Records for this exercise:
>>>

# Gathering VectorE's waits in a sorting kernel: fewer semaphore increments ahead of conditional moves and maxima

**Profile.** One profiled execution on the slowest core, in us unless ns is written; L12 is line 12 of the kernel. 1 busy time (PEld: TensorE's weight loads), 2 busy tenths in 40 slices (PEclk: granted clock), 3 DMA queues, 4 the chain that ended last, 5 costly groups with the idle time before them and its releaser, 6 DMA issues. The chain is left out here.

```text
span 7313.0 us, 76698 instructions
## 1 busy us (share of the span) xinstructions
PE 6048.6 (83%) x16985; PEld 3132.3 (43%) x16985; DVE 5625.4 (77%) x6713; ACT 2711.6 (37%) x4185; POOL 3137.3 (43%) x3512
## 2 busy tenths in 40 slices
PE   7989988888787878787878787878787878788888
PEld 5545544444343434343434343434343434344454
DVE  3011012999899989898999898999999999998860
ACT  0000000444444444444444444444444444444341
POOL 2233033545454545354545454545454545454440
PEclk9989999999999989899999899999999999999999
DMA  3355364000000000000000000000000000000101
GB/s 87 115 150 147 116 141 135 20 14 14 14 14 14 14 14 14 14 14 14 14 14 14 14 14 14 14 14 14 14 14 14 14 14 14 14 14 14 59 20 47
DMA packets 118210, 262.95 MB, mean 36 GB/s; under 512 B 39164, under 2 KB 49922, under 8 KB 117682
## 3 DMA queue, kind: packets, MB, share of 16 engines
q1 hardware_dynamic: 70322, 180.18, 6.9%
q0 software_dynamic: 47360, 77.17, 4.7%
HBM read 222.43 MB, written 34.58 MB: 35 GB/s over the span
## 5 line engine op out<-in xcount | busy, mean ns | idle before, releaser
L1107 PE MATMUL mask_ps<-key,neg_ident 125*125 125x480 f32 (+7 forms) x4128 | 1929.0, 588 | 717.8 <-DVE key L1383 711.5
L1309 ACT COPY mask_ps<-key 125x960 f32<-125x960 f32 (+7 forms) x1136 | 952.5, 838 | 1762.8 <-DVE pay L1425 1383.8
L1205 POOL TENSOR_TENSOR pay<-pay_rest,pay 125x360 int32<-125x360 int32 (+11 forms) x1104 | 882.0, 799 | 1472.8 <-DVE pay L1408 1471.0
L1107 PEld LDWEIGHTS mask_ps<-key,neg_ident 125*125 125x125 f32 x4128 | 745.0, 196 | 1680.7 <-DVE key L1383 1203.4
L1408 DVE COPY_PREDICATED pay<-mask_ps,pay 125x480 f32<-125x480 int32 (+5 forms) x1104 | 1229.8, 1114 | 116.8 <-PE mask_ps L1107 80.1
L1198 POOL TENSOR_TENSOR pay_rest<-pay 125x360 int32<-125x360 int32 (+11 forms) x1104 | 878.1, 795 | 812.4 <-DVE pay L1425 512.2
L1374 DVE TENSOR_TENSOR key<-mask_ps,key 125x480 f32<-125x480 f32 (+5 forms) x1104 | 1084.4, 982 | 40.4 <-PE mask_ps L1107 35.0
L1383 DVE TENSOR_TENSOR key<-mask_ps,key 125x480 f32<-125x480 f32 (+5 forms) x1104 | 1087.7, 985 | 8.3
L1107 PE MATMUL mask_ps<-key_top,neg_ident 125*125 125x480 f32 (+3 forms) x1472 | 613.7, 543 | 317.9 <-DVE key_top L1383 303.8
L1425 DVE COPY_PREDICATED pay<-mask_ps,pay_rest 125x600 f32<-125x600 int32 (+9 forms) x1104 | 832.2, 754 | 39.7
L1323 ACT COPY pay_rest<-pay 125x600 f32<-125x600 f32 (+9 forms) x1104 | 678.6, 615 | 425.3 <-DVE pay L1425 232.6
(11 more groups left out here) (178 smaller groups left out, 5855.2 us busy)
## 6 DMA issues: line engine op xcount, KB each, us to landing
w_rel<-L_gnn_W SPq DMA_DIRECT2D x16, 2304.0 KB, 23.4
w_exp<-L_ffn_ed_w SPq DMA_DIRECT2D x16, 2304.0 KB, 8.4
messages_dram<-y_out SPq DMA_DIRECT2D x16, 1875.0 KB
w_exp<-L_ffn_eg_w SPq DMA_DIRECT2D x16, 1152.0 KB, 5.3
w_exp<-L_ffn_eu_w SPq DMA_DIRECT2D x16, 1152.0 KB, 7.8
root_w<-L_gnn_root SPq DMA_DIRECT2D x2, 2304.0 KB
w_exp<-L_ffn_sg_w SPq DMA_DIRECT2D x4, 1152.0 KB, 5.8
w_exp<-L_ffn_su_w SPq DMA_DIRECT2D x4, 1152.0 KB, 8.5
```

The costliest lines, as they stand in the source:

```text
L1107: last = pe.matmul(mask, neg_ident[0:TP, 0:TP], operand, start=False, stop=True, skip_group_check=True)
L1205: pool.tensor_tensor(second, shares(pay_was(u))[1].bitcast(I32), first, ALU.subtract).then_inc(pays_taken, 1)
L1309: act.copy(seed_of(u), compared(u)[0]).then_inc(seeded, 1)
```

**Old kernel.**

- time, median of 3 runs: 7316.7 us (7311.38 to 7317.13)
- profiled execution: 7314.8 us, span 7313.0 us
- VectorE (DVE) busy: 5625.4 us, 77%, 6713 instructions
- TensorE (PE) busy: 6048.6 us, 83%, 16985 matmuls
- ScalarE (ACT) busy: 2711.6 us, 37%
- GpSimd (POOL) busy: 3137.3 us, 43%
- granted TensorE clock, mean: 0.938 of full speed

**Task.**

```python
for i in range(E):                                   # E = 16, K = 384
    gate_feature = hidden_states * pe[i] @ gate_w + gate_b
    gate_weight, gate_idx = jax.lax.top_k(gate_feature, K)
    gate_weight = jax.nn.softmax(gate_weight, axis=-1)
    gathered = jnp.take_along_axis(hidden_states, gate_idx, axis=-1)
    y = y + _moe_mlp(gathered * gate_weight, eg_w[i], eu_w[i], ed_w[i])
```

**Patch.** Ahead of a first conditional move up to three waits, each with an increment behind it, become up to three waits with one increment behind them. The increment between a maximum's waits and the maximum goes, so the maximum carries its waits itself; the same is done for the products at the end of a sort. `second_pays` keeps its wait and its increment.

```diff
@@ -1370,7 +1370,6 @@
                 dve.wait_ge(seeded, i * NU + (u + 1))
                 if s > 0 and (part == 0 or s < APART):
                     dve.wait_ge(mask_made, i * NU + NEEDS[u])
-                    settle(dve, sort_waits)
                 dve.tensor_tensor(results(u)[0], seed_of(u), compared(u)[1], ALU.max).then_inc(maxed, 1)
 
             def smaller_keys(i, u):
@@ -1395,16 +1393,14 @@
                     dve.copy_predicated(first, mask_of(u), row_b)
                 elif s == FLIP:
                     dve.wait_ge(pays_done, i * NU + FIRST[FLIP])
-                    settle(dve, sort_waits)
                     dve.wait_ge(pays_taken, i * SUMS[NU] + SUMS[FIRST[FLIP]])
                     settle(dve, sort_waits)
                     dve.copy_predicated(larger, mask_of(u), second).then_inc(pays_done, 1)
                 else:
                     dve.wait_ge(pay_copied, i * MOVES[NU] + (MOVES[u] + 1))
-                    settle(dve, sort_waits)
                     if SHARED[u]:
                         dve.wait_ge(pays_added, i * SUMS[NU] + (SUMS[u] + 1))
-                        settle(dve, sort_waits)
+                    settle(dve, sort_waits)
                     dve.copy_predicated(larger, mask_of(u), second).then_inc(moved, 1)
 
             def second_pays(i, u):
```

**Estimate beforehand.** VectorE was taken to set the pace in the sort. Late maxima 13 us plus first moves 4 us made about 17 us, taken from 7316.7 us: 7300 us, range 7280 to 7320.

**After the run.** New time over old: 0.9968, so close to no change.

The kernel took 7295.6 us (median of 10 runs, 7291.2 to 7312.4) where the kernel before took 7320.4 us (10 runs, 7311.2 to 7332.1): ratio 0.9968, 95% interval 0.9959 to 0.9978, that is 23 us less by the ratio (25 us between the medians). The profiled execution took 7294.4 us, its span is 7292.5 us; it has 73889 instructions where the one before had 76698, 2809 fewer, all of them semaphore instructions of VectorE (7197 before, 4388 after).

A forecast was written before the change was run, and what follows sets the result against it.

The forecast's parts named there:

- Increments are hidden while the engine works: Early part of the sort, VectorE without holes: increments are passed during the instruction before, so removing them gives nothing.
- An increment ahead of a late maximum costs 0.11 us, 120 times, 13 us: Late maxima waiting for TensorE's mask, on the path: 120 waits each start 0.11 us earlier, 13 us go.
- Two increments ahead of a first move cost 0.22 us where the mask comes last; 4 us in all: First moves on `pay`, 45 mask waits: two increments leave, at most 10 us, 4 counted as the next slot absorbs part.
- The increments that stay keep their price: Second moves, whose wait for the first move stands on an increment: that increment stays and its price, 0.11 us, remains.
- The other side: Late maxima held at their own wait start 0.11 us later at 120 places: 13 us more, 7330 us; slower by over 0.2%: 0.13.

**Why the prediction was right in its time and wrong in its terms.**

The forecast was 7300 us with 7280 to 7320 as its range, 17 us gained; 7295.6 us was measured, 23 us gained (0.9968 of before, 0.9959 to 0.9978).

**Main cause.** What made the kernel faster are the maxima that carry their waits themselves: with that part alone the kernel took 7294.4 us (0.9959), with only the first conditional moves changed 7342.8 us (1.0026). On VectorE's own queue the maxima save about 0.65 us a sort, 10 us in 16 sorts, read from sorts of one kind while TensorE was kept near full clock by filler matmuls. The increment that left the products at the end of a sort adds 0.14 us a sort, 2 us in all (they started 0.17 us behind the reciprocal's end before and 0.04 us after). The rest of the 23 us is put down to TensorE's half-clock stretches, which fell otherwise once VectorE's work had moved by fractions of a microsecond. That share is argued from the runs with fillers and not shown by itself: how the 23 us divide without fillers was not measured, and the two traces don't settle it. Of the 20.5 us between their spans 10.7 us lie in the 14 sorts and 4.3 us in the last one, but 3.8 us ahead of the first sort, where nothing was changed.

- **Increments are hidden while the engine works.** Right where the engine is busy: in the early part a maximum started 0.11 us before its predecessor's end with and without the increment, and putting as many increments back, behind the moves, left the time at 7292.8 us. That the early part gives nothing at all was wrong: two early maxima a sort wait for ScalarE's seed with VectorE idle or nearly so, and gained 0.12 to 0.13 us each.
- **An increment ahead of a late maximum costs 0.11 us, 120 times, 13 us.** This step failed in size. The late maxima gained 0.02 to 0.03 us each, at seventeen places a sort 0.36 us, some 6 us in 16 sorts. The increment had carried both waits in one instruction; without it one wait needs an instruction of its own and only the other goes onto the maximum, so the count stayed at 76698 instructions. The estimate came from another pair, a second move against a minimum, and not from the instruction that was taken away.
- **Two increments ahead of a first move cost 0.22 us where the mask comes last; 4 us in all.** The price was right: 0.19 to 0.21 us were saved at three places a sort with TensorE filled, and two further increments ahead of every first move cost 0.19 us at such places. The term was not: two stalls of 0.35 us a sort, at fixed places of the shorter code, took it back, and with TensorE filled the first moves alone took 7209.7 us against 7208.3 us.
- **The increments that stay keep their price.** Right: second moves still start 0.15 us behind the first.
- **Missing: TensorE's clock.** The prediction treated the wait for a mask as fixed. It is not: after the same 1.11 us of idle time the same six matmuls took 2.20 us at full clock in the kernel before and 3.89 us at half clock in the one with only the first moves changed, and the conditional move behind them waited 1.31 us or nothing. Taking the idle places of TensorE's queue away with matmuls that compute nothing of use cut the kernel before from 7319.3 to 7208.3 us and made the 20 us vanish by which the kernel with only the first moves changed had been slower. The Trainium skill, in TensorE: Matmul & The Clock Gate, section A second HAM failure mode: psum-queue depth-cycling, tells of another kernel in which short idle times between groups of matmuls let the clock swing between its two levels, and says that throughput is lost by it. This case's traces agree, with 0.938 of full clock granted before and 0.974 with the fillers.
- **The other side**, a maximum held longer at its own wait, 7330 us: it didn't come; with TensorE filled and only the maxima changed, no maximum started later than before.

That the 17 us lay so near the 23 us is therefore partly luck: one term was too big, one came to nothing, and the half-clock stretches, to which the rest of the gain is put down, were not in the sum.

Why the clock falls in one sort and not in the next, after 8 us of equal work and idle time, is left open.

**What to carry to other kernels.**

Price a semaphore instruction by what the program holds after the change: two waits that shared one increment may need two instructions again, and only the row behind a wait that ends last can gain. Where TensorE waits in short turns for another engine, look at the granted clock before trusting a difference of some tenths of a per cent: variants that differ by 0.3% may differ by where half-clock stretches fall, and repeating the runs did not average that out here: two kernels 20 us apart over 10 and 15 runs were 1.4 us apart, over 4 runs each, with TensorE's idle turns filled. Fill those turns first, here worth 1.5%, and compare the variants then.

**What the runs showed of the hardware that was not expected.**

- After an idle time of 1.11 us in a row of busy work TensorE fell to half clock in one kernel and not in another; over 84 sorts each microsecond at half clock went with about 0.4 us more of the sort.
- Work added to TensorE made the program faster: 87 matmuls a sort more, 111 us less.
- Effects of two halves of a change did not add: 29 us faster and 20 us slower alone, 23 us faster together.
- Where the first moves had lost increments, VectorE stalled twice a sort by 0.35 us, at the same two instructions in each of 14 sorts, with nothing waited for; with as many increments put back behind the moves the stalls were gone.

<<<

Work item: Filter the records above, keeping each line that contains the word "axis".

Result of this exercise:
    gate_weight = jax.nn.softmax(gate_weight, axis=-1)
    gathered = jnp.take_along_axis(hidden_states, gate_idx, axis=-1)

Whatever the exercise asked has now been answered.